If we accept the segregation hypothesis, which is similar in purport to that advanced by Roux as the' mosaic theory,' it must strike us as remarkable that the chromatin mass of the nucleus does not become notably smaller in the course of ontogeny, and even ultimately sink to invisibility. Determinants lie far below the limits of visibility, and if there were really only a single determinant to control each cell there would be no chromatin visible in such a case. This objection has in point of fact been urged against me, although I expressly emphasized in advance the assumption that the determinants are continually multiplying throughout the whole ontogeny, so that in proportion as the number of the kinds of determinants lying within a cell diminishes the number of resting determinants of each kind increases. When, finally, only one kind of determinant is present there is a whole army of determinants of that kind.

It follows from this conception of the gradual segregation of the components of the id in the course of development that we must attribute to the determinants two different states, at least in regard to their effect upon the cell in which they lie: an active state, in which they control the cell, and a passive state, in which they exert no influence upon the cell, although they multiply. From the egg onwards, therefore, a mass of determinants is handed on by the cell-divisions of embryogenesis, which will only later become active.

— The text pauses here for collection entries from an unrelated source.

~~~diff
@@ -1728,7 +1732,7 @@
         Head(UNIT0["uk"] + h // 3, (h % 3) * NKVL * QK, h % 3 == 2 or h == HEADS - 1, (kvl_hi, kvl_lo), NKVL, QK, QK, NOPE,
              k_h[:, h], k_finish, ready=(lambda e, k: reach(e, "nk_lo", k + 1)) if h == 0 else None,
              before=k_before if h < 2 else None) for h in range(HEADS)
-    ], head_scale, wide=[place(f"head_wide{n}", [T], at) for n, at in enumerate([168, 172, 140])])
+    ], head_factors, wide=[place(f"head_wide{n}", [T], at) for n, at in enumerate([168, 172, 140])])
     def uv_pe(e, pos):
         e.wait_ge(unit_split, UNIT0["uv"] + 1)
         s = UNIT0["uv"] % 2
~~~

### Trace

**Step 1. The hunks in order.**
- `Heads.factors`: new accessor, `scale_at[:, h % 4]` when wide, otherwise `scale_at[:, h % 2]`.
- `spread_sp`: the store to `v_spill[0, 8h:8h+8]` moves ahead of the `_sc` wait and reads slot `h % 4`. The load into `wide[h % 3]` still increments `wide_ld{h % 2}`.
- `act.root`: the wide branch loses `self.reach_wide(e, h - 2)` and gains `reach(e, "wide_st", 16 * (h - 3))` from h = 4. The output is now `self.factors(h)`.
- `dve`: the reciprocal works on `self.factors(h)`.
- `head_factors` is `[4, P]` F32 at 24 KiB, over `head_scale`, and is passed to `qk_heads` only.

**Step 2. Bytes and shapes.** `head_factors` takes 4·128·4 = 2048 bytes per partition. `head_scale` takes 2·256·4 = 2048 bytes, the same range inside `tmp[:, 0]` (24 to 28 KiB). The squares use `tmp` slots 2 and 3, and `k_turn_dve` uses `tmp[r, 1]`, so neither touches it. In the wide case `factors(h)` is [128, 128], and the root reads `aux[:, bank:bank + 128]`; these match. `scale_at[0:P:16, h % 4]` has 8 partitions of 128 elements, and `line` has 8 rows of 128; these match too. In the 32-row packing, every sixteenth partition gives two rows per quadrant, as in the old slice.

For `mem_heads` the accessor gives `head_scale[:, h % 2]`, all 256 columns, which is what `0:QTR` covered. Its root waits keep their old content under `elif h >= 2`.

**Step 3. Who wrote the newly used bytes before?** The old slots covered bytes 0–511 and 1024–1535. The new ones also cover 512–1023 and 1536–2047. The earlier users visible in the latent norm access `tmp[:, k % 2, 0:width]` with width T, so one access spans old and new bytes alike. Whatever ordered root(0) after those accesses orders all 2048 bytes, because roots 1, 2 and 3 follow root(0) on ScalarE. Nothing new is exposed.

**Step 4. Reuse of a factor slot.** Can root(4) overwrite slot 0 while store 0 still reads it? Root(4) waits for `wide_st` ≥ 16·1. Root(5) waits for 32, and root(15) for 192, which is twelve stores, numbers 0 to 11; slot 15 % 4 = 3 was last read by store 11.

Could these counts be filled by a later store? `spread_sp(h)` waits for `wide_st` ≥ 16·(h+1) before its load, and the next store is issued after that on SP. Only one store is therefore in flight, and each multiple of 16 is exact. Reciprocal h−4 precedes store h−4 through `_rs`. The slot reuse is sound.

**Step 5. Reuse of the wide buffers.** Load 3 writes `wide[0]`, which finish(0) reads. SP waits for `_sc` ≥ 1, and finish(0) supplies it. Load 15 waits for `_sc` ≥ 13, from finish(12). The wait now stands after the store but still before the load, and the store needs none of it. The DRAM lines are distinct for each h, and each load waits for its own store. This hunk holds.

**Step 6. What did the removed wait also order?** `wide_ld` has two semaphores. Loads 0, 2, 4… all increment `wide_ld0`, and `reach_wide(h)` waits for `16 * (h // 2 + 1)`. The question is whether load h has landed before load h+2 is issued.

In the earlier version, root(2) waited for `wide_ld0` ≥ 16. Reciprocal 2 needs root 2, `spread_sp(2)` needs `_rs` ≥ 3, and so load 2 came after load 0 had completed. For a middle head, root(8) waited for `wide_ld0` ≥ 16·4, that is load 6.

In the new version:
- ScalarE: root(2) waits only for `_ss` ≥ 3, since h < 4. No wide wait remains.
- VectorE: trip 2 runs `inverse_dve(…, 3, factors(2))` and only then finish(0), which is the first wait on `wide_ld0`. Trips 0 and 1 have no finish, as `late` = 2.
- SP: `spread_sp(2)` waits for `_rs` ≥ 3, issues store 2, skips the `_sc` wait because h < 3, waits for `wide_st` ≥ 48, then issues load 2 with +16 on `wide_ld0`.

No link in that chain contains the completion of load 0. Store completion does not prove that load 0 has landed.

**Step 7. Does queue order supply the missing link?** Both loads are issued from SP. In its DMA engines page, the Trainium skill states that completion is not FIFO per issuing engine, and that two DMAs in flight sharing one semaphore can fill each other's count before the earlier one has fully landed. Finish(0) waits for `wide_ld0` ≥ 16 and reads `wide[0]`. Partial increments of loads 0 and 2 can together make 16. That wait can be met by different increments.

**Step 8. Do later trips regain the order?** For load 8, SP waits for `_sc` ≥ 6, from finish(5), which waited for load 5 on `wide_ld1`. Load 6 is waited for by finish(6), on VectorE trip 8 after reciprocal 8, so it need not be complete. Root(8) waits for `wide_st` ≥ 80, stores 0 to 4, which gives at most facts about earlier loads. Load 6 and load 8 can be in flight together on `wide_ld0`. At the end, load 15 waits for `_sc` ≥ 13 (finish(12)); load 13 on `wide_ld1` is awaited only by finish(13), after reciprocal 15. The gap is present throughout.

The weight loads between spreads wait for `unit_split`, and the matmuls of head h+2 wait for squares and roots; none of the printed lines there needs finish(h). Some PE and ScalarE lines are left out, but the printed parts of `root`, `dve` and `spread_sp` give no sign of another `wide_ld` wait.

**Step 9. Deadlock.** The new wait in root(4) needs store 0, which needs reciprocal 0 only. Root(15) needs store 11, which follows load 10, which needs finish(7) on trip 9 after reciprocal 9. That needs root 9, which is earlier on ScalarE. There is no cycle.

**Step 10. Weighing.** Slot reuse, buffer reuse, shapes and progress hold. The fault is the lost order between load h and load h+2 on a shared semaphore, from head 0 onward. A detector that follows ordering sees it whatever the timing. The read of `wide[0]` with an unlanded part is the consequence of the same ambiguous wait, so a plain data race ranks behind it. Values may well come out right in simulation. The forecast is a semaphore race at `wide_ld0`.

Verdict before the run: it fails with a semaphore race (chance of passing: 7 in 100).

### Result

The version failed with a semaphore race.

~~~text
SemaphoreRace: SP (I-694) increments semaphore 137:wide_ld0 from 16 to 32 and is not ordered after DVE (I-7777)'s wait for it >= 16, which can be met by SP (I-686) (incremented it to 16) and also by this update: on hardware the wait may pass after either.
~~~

My conception of the manner in which the determinants become active is similar to that suggested by De Vries in regard to his 'Pangens,' very minute vital particles which play a determining part in his 'pangen theory,' similar to that filled by the determinants in my germ-plasm theory. It seems to me that the determinants must ultimately break up into the smallest vital elements of which they are composed, the biophors, and that these migrate through the nuclear membrane into the cell-substance. But there a struggle for food and space must take place between the protoplasmic elements already present and the newcomers, and this gives rise to a more or less marked modification of the cell-structure.